Archiving break records from Pullup jobs

The ability to archive break records allows you to automatically export CSV files containing the break records of DQ jobs on JDBC connections to external storage containers, such as Amazon S3 buckets. By offloading break records to cloud storage, you have more control over how you manage the results of your DQ jobs, and you can store data in the supported remote connection of your choice. Additionally, this relieves potential capacity issues of the PostgreSQL metastore where, when jobs with link IDs back to their source return break records, the large amount of data included in the records can overload the PostgreSQL metastore rule_breaks table and lead to database crashes.

You can send break records to the following remote file storage providers:

architecture of pullup external break record storage

Important When archive breaking records is turned on, rule break records no longer write to the PostgreSQL metastore.

Note When you leverage the Spark 3.2.2 standalone installation that comes with the AWS marketplace installation, be aware that the existing hadoop-aws-3.2.1.jar is incompatible with the AWS S3 Archive feature. To update the hadoop-aws-3.2.1.jar to hadoop-aws-3.3.1.jar in the spark/jars directory, obtain the file from the following link:  Apache Downloads.



Contact your CS or SE for assistance if you encounter any difficulties locating the jar file.

Break record details

Pullup jobs can currently export the break records of rules to your cloud storage service in a CSV file so you can manage it outside of Collibra Data Quality & Observability.

This table shows an example of the rule record metadata included in the export file.

Dataset Run Id Rule Name Link Id
ORACLE_DQUSER.NYSE_001 Tue Jan 16 00:00:00 GMT 2018 SQLG_VOLUME_001 ES~|2079300.0000
ORACLE_DQUSER.NYSE_001 Tue Jan 16 00:00:00 GMT 2018 SQLG_VOLUME_001 ESE~|252600.0000
ORACLE_DQUSER.NYSE_001 Tue Jan 16 00:00:00 GMT 2018 SQLG_VOLUME_001 ESL~|410200.0000

Prerequisites

The following table shows the available external storage options and the requirements for each.

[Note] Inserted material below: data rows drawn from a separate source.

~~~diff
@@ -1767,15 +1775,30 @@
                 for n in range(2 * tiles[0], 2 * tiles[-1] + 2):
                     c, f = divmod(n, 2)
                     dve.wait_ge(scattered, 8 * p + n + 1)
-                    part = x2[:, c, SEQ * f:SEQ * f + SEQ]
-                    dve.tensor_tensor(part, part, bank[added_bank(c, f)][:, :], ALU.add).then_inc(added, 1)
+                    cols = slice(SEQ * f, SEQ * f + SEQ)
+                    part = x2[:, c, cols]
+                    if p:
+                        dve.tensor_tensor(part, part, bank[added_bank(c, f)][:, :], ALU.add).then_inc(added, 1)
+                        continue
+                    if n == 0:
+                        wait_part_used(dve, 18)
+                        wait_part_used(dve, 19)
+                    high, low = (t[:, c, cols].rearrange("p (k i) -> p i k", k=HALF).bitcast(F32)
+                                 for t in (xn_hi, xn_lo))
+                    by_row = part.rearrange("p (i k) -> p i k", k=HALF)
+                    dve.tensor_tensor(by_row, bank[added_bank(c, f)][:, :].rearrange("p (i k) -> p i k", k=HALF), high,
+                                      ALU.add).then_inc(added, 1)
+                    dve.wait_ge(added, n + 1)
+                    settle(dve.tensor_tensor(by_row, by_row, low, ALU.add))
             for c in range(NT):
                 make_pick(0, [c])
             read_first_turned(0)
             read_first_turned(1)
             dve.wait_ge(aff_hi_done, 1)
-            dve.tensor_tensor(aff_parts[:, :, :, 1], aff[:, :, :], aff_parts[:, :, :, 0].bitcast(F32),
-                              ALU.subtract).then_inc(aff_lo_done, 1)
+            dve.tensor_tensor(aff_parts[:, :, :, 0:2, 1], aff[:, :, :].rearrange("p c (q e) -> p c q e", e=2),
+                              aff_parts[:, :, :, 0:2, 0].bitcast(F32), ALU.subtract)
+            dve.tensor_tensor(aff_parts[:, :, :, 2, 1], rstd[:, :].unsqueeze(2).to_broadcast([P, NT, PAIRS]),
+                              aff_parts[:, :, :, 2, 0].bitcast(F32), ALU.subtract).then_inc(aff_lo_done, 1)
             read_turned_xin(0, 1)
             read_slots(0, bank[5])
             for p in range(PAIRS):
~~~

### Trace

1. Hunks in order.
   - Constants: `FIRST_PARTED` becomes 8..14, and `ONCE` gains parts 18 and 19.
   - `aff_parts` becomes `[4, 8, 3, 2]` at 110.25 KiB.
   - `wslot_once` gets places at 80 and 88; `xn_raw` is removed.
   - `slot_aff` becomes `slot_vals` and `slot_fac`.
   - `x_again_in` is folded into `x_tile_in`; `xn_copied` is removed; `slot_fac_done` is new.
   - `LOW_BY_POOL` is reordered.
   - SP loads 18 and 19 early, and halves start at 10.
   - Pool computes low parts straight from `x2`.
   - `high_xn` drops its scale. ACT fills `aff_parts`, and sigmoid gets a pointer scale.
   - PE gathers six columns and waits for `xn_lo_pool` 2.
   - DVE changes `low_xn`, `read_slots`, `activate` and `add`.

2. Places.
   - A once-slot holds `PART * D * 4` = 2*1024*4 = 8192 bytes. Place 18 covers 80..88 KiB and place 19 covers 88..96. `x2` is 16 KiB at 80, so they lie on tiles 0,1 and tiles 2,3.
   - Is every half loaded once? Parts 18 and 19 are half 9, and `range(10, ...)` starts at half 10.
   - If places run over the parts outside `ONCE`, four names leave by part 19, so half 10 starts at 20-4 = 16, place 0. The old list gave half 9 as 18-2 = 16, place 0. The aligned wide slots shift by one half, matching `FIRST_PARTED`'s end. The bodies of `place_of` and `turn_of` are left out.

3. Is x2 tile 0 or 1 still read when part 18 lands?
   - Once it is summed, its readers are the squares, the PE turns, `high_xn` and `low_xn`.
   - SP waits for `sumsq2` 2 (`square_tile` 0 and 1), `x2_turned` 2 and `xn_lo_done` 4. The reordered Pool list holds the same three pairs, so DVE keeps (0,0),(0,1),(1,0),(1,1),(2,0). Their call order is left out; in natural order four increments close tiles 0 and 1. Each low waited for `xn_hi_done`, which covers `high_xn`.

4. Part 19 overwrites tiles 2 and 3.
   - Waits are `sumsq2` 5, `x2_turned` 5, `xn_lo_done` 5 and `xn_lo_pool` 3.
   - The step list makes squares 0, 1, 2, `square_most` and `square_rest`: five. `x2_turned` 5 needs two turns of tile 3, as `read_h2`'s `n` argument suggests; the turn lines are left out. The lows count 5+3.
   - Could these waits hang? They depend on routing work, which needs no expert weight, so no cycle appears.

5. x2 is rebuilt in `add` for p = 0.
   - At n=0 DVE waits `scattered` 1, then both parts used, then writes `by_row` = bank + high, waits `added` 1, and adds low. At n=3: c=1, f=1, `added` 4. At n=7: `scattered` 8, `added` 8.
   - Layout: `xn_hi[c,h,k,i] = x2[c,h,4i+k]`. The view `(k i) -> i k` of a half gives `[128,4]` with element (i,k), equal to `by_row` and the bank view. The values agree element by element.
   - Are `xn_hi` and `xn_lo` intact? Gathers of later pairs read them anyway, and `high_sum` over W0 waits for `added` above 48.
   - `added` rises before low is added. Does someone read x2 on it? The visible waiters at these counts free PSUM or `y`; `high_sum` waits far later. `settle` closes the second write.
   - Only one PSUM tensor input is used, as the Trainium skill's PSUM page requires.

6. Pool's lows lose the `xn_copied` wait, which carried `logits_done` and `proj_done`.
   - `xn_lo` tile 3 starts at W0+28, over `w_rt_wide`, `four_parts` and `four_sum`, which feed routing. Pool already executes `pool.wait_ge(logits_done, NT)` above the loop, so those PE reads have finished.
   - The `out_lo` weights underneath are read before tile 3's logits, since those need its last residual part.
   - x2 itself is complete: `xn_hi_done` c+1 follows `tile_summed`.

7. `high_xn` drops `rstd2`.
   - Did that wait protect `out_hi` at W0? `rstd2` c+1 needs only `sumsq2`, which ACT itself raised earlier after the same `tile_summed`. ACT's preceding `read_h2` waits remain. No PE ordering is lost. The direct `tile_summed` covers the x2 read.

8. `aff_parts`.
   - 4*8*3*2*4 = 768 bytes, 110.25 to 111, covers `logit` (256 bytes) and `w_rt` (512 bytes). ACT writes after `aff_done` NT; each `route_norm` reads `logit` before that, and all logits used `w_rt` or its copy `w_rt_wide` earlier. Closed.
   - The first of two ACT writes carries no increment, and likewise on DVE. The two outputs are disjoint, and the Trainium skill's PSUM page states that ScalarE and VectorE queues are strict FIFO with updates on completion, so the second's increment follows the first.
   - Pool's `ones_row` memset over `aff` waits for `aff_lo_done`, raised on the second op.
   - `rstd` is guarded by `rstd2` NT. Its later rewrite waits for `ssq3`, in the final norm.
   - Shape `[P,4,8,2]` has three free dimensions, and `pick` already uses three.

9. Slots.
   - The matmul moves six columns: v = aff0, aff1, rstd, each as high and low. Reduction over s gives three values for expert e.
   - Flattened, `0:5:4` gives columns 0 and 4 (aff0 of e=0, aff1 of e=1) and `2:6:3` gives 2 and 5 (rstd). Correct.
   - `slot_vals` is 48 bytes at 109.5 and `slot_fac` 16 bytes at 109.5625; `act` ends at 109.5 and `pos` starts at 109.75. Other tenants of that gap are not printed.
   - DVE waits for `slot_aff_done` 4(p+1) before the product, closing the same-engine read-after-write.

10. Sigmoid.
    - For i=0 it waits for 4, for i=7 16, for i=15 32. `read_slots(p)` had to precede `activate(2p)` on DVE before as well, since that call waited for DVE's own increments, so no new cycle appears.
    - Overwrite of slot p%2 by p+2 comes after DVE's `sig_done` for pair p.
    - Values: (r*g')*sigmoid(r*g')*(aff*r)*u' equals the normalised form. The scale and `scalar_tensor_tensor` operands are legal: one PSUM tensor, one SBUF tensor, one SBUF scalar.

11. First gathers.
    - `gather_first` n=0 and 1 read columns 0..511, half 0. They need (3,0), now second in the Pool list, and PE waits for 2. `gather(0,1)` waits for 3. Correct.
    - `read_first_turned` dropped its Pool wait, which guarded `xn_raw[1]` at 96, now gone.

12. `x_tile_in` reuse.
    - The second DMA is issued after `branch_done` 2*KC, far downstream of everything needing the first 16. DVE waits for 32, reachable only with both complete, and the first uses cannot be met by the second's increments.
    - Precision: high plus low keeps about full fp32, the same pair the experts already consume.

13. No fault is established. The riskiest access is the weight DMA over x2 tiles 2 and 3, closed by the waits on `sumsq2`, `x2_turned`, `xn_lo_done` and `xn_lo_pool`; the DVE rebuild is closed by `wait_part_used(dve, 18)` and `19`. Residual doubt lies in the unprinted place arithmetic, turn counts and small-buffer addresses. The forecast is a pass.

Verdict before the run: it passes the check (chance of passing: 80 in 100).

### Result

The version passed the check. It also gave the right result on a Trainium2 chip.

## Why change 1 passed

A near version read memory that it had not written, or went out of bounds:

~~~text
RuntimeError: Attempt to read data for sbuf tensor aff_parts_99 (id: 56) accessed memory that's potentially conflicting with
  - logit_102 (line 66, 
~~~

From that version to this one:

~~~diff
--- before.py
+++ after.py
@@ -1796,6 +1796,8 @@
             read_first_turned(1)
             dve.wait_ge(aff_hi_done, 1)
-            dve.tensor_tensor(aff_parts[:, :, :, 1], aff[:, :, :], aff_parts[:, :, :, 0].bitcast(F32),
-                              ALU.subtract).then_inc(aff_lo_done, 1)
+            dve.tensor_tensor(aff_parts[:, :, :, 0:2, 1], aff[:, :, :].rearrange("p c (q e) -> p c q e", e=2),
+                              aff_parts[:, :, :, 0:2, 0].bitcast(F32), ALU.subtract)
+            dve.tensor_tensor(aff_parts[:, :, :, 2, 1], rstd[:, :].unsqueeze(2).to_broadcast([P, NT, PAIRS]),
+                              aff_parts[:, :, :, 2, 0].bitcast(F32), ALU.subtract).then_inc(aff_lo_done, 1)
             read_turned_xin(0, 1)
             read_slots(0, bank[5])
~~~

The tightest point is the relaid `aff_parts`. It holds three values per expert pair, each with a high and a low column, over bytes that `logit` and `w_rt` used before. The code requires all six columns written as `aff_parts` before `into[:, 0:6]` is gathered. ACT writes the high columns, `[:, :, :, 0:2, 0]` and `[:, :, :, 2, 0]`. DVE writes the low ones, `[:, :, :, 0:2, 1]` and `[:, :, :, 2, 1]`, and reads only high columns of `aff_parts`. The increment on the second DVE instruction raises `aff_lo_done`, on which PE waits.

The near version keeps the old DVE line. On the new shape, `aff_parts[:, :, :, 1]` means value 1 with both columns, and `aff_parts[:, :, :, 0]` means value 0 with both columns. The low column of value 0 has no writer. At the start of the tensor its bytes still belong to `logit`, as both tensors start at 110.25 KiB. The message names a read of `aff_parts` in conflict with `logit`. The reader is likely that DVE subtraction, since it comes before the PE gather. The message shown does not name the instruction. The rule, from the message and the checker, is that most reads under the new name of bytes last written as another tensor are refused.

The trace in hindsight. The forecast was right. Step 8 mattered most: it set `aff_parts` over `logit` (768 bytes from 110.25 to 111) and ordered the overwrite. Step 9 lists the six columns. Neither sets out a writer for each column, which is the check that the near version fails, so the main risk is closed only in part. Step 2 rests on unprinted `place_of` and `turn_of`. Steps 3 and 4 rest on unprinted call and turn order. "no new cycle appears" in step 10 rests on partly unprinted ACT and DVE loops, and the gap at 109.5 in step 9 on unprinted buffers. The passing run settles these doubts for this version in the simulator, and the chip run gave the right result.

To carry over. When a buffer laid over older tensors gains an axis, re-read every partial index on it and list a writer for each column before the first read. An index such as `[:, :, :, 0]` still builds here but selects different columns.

Storage option Prerequisites
Amazon S3
  • An Amazon S3 connection.
  • Read and write access on your Amazon S3 bucket.
  • Minimum required bucket permissions...
    Copy
    {
        "Version": "YYYY-MM-DD",
        "Statement": [
            {
                "Sid": "VisualEditor0",
                "Effect": "Allow",
                "Action": [
                    "s3:ListStorageLensConfigurations",
                    "s3:ListAccessPointsForObjectLambda",
                    "s3:GetAccessPoint",
                    "s3:PutAccountPublicAccessBlock",
                    "s3:GetAccountPublicAccessBlock",
                    "s3:ListAllMyBuckets",
                    "s3:ListAccessPoints",
                    "s3:PutAccessPointPublicAccessBlock",
                    "s3:ListJobs",
                    "s3:PutStorageLensConfiguration",
                    "s3:ListMultiRegionAccessPoints",
                    "s3:CreateJob"
                ],
                "Resource": "*"
            },
            {
                "Sid": "VisualEditor1",
                "Effect": "Allow",
                "Action": "s3:*",
                "Resource": [
                    "arn:aws:s3:::YOURS3BUCKETNAME",
                    "arn:aws:s3:::YOURS3BUCKETNAME/*"
                ]
            }
        ]
    }
ADLS
  • An ADLS connection.
  • Read and write access on your ADLS bucket.
Azure Blob
  • An Azure Blob connection.
  • Read and write access on your Azure Blob bucket.

Steps

  1. From Explorer, connect to a data source.
  2. In the Scope Select, click Add Link Back to Source and assign a Link ID to a column.
  3. Finish setting up your DQ job, then click Save/Run.
  4. On the Config tab, click DQ Job.
  5. Select the Archive Breaks option.
  6. Select an external storage output option from the Archive Connection dropdown menu.
  7. Click Estimate Job.
  8. Click Run.
  9. When a record breaks, its metadata exports automatically to your external storage service.
  1. From Explorer, connect to a data source.
  2. Select a scanning method.
  3. In the Select Columns step, assign a Link ID to a column.
  4. In the lower left corner, click gear iconSettings.
  5. Under the Data Quality Job section, select the Archive Breaking Records option.
  6. From the Archive Breaking Records dropdown menu, select the external storage option to which break records will send.
  7. Click Save.
  8. Set up and run your DQ job.
  9. When a record breaks, its metadata exports automatically to your external storage service.

Important Ensure that a column is assigned as the Link ID for external break record archival to work properly.